O projeto Ombo'éva (que em guarani quer dizer “Quem ensina”) será mais um dos atrativos do Campus Integração da UNILA. Uma parceria da Universidade com a Empresa Brasileira de Participações em Energia Nuclear e Binacional (ENBPar) e com a Fundação Stemmer para Pesquisa, Desenvolvimento e Inovação (FEESC), a edificação no conceito Nearly Zero Energy Building (Nzeb) – ou “construções com energia quase nula", em tradução livre – está sendo erguida em frente ao Bloco de Alojamento B.

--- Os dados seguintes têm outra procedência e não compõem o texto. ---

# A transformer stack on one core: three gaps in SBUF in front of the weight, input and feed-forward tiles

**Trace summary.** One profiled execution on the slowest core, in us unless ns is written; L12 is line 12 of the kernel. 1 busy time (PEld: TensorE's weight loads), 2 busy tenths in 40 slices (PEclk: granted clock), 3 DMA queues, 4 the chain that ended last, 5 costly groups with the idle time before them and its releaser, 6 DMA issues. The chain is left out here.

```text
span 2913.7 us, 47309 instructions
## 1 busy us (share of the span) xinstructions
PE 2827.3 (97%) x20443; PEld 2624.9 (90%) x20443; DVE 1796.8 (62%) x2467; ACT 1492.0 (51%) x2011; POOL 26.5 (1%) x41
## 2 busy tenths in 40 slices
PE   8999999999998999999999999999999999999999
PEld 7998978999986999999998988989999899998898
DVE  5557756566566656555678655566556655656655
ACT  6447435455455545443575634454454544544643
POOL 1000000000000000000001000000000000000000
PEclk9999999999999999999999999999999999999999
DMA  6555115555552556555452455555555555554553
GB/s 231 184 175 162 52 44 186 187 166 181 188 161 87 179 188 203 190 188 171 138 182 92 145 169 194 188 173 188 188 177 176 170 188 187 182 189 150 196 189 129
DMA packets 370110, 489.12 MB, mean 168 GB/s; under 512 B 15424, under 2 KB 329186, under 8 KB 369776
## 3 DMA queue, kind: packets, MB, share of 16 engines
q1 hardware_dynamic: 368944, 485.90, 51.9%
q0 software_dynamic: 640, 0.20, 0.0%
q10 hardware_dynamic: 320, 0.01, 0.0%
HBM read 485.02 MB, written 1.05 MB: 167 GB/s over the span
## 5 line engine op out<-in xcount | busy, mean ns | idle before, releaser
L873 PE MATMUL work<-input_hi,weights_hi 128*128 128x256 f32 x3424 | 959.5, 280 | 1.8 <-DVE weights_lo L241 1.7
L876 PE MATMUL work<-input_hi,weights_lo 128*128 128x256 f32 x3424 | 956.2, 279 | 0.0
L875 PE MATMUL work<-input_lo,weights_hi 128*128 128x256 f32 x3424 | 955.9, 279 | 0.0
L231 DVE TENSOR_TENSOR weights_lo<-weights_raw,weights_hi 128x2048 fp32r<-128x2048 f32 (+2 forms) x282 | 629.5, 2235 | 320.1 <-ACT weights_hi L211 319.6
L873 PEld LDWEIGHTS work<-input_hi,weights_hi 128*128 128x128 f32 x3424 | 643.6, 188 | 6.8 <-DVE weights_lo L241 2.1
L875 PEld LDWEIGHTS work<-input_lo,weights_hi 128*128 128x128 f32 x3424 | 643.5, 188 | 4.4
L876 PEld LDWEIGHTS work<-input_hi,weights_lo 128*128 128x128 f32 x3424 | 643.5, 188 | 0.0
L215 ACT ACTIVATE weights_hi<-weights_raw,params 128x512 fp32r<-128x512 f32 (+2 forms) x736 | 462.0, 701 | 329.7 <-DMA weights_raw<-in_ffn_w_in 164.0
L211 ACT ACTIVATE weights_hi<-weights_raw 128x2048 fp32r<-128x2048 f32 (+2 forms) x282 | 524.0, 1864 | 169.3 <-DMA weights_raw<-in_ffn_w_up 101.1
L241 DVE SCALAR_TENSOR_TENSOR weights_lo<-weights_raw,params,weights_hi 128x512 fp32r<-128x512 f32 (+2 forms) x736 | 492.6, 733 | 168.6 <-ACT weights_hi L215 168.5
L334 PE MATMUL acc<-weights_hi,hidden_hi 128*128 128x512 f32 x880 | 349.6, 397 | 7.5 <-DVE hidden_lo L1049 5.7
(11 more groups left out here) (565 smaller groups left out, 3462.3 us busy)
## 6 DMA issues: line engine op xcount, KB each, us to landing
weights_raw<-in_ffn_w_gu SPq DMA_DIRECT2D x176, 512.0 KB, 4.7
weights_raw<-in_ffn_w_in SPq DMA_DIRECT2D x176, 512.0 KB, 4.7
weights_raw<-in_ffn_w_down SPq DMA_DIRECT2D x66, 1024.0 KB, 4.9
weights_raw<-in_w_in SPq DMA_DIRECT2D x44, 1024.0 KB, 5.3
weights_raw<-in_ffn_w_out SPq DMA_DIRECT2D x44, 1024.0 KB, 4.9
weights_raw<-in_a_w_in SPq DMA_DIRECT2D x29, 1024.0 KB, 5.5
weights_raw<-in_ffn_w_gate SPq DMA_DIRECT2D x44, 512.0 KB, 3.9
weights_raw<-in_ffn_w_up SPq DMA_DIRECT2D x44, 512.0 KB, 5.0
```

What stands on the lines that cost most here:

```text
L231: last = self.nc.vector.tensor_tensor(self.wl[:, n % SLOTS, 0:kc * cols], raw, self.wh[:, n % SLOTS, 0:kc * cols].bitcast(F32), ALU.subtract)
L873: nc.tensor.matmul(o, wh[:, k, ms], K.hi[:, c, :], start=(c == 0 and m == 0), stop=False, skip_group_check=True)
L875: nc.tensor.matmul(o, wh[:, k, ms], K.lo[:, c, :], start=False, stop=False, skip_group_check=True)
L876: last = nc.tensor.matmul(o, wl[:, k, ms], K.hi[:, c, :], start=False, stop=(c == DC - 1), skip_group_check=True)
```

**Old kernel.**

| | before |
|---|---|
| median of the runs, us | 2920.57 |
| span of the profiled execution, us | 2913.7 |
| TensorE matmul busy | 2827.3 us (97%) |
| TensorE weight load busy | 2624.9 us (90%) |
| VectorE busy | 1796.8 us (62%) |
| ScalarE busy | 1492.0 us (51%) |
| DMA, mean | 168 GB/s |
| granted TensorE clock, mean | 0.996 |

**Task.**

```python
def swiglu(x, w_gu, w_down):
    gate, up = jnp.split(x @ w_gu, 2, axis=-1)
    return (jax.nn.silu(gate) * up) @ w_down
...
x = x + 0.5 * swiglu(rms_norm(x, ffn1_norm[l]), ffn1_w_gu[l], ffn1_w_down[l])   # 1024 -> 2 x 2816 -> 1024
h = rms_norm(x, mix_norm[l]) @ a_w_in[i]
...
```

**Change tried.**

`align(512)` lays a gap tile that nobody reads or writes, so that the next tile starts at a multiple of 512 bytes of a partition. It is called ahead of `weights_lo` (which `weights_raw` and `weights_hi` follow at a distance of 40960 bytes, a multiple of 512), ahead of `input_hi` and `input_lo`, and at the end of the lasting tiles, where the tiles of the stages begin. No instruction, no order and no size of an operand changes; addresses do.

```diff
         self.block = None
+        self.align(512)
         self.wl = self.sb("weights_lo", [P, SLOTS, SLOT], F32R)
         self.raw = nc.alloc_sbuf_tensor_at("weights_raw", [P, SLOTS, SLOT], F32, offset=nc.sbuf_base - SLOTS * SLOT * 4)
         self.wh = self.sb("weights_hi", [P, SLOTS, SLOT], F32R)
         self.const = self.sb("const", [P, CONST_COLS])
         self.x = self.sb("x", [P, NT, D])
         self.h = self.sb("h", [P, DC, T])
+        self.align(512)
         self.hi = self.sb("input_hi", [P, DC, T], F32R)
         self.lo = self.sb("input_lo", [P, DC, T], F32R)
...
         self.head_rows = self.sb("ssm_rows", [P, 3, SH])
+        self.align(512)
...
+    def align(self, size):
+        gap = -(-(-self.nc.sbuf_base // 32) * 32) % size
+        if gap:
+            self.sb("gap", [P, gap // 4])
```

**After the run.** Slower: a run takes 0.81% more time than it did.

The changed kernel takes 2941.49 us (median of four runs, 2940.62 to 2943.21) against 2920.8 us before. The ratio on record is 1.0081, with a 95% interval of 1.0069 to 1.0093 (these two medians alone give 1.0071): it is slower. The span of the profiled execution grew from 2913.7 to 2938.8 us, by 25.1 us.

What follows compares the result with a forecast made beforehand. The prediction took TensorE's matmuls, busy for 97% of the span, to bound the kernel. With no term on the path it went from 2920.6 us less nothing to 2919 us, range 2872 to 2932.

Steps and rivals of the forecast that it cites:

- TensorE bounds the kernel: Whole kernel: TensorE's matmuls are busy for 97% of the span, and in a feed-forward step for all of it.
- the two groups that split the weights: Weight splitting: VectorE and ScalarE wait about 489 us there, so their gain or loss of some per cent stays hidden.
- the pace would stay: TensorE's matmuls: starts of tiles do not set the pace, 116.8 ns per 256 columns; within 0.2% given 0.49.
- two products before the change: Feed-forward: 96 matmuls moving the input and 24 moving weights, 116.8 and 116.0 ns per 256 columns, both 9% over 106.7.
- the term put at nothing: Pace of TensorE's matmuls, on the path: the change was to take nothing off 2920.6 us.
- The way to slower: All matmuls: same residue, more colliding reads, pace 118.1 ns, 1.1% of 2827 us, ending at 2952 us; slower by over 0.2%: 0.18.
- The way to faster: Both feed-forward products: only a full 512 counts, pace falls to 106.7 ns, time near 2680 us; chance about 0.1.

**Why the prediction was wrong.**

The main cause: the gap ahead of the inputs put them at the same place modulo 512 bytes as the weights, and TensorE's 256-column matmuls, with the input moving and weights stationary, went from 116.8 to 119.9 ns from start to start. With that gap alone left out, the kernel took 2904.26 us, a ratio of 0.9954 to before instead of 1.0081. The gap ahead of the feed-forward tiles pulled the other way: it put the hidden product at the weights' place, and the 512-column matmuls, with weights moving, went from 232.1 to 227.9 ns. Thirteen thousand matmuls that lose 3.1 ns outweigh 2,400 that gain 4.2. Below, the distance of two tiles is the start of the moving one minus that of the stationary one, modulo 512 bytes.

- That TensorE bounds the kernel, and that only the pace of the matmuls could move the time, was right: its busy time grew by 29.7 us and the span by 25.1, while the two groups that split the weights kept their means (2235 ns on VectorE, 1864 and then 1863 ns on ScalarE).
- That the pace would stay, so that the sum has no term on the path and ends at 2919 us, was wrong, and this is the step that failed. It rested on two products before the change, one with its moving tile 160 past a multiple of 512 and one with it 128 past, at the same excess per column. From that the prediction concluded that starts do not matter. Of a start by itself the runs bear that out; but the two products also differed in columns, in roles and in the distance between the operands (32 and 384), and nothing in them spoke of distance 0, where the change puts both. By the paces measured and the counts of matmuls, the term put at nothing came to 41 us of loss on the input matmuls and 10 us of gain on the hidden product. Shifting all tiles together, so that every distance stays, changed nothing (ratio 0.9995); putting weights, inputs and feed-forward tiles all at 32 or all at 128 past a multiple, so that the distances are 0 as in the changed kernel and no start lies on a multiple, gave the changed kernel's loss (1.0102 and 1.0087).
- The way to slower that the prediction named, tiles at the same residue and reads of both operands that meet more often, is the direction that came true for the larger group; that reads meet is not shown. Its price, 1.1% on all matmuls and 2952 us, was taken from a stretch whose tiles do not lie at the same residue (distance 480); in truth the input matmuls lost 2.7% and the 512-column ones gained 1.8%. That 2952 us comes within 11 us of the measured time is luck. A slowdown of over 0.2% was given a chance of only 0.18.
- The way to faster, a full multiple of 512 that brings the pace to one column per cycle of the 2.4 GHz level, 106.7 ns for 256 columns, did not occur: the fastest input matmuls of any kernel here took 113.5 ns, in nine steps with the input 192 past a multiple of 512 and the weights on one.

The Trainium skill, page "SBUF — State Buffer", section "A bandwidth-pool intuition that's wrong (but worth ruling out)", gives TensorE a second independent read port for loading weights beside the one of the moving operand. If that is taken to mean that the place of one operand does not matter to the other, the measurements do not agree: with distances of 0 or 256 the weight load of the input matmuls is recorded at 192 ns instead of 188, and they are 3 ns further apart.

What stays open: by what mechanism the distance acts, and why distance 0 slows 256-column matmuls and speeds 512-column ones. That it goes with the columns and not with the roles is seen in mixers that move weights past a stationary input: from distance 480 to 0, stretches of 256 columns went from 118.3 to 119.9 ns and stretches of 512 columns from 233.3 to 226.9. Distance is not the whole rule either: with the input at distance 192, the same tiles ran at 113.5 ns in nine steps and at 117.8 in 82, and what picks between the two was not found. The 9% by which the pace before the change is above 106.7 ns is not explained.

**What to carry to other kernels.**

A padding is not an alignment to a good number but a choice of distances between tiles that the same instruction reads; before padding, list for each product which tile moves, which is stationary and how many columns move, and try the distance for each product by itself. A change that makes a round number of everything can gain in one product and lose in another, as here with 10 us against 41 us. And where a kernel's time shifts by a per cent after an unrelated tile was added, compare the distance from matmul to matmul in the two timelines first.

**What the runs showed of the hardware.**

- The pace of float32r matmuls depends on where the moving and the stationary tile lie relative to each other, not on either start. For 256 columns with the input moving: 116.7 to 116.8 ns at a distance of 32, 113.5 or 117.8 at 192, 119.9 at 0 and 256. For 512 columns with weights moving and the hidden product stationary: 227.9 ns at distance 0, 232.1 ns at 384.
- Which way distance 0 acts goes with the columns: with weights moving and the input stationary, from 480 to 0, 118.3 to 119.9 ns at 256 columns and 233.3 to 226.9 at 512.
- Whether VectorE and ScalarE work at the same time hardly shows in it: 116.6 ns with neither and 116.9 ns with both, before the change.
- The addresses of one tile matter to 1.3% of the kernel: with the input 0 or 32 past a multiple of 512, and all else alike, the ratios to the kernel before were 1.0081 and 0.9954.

As atividades no canteiro de obras tiveram início em janeiro. Quando estiver finalizado, o espaço funcionará como um laboratório multiusuário para o desenvolvimento de pesquisas. “O Nzeb possibilitará a visitação a uma edificação inteligente e sustentável, de modo a fomentar a pesquisa e o desenvolvimento de novas tecnologias na área da construção civil. Por sua localização estratégica na região da tríplice fronteira, almeja-se que o Nzeb da UNILA desperte o conhecimento e propague a ideia da viabilidade de outras edificações Nzeb nos arredores”, afirma o prefeito universitário, professor Ivan Araujo.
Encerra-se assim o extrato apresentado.